The new consultation solicits feedback from stakeholders on planned changes to the UK’s Medical Devices Regulations 2002 as part of a broader transition away from European Union legal and regulatory systems; beginning in July 2023, the MHRA will no longer accept EU CE Marking for medical devices, and will instead require manufacturers to obtain UK Conformity Assessment (UKCA) marking in order to legally sell their devices in England, Scotland, Wales and (with special considerations) Northern Ireland.

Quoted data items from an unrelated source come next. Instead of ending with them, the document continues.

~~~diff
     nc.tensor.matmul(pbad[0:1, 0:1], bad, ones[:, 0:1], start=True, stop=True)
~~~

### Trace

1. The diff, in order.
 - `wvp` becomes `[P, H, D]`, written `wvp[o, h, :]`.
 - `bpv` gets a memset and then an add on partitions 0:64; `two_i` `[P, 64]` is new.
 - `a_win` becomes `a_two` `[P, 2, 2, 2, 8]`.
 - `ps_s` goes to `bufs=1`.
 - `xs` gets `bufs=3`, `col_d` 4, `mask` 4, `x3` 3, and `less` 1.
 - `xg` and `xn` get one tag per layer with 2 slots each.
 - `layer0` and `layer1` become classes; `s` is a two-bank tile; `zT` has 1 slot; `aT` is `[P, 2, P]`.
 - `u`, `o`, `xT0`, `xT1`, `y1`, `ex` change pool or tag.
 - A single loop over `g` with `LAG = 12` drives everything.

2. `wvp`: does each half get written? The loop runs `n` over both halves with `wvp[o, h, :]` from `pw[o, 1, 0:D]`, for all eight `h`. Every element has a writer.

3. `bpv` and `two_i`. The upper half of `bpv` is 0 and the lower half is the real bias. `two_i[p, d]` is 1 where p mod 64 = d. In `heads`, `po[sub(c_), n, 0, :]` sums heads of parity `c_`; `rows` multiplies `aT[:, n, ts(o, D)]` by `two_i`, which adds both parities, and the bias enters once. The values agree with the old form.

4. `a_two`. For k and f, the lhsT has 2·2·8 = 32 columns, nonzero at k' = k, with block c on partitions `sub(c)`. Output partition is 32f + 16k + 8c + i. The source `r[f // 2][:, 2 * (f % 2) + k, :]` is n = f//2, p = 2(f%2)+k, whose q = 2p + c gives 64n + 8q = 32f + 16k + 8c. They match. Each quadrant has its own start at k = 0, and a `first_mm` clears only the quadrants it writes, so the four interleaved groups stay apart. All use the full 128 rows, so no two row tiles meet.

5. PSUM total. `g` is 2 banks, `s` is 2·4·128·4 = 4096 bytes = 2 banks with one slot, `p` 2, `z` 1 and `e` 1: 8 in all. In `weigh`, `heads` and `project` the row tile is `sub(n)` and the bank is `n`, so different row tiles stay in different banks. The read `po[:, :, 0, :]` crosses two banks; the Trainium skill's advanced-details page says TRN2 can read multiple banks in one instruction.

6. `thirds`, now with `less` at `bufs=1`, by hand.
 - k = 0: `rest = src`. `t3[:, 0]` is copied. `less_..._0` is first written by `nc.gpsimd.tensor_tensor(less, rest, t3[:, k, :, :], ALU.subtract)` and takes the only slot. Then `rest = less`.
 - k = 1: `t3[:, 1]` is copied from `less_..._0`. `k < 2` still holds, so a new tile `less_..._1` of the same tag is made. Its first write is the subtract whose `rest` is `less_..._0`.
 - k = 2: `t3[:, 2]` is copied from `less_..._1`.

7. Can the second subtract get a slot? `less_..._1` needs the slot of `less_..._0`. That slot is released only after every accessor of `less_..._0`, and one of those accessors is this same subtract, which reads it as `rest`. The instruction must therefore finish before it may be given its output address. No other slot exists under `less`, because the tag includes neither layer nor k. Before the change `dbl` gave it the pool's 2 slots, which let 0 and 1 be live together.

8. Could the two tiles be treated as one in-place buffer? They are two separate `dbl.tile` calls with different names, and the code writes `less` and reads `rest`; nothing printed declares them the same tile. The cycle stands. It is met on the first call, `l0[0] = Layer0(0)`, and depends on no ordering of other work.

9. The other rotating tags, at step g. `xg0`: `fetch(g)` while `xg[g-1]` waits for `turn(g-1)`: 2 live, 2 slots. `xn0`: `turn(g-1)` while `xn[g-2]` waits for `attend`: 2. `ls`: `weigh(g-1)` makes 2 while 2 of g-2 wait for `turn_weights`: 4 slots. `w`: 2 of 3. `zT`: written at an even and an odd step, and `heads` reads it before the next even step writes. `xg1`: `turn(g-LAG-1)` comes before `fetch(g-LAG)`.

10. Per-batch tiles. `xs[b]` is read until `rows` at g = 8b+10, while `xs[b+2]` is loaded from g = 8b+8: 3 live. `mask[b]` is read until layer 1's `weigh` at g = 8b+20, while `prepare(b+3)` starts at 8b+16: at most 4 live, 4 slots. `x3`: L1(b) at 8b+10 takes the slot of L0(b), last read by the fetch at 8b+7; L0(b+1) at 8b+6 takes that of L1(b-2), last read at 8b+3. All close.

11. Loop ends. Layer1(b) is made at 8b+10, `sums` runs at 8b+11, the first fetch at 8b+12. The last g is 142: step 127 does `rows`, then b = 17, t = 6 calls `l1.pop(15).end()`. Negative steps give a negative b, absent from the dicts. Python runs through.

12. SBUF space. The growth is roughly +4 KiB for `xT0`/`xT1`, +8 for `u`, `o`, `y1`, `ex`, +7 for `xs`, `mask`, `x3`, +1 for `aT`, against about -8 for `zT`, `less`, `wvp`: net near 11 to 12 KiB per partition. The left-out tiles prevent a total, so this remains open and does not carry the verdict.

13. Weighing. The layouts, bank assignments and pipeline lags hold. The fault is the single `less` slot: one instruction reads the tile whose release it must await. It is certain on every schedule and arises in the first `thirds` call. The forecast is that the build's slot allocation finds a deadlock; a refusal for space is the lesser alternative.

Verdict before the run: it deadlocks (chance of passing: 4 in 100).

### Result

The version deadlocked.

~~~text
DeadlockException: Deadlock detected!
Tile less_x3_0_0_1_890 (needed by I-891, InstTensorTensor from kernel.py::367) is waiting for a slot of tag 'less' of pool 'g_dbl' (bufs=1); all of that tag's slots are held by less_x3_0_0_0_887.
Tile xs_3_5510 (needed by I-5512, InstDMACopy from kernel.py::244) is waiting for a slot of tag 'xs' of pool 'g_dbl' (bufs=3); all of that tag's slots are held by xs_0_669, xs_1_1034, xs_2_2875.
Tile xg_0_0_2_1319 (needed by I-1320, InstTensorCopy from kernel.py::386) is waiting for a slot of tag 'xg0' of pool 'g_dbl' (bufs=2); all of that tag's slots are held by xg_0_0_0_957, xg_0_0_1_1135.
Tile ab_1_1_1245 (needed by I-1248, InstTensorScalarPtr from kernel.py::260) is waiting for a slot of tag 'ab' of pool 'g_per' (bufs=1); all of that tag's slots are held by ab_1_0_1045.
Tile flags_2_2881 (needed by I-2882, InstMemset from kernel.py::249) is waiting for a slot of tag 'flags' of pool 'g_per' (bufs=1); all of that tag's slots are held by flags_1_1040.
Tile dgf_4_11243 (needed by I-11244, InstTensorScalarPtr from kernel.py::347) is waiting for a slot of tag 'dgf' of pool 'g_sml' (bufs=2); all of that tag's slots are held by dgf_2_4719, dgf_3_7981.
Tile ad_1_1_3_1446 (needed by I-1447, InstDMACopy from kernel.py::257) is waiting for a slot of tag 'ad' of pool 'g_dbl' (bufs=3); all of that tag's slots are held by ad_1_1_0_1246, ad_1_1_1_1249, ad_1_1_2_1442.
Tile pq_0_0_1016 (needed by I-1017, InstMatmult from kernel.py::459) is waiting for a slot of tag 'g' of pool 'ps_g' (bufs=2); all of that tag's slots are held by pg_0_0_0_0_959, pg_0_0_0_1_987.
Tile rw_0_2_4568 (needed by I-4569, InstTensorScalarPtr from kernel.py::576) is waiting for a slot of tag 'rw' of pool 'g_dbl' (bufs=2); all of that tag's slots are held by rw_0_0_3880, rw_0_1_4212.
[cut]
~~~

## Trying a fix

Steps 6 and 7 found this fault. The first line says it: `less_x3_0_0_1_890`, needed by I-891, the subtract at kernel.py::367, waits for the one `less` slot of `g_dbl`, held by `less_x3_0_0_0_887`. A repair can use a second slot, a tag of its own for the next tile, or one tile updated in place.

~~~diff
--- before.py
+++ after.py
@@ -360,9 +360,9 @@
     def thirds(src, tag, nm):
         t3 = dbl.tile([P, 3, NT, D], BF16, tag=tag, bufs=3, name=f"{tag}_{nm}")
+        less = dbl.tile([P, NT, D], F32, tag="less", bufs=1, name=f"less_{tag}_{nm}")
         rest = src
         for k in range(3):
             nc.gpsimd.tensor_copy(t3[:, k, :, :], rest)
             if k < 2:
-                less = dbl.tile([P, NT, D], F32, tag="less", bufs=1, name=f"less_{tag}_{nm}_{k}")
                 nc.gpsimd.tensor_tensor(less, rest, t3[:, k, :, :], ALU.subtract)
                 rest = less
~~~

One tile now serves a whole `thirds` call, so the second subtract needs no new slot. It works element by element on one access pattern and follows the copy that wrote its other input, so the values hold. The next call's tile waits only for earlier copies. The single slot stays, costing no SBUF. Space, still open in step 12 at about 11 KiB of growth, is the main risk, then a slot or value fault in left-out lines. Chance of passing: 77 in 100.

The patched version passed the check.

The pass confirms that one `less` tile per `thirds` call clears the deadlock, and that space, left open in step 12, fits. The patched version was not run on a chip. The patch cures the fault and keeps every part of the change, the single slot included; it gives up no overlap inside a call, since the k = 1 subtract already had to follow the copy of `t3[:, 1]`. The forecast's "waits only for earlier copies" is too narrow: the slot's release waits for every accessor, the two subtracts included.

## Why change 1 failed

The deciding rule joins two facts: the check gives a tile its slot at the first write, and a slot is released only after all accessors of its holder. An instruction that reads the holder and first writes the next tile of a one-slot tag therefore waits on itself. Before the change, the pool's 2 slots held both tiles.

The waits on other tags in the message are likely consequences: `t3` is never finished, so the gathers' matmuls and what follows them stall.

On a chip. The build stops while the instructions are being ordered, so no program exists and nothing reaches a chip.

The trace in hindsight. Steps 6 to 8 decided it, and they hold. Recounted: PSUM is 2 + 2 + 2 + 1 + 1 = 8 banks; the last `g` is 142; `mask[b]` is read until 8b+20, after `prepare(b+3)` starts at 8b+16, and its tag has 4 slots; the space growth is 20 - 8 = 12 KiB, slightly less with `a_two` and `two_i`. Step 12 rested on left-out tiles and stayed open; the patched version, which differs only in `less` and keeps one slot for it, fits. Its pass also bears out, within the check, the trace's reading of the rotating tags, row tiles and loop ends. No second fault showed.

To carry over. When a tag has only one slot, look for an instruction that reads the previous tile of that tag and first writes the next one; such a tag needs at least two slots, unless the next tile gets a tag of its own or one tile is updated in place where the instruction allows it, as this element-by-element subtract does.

How closely will UK regulations align with EU MDR?
Upon first reading, the planned UK regulatory changes do not deviate significantly from the European Medical Devices Regulation (MDR) now in effect across the EU. (Emergo by UL consultants will provide more in-depth analysis of these changes in the near future.)
Key elements of the proposed UK medical device regulatory changes for 2023 include:
- New UK market access pathways to support faster patient access to novel and innovative devices;
- A “unique, innovative, and ambitious framework” for oversight of software as a medical device (SaMD) and artificial intelligence (AI) as it relates to medical devices;
- Amended in vitro diagnostic (IVD) regulations, including updated device classification schemes and patient risk review processes;
- Enhanced sustainability processes for re-use and re-manufacturing of medical devices in order to reduce reliance on single-use devices in the UK.
The MHRA notes that changes to the UK medical device regulatory framework will likely entail greater reliance on guidance documents in conjunction with regulations in order to support both device innovation and patient safety.
The agency is soliciting public comment on medical device regulatory changes through November 25, 2021.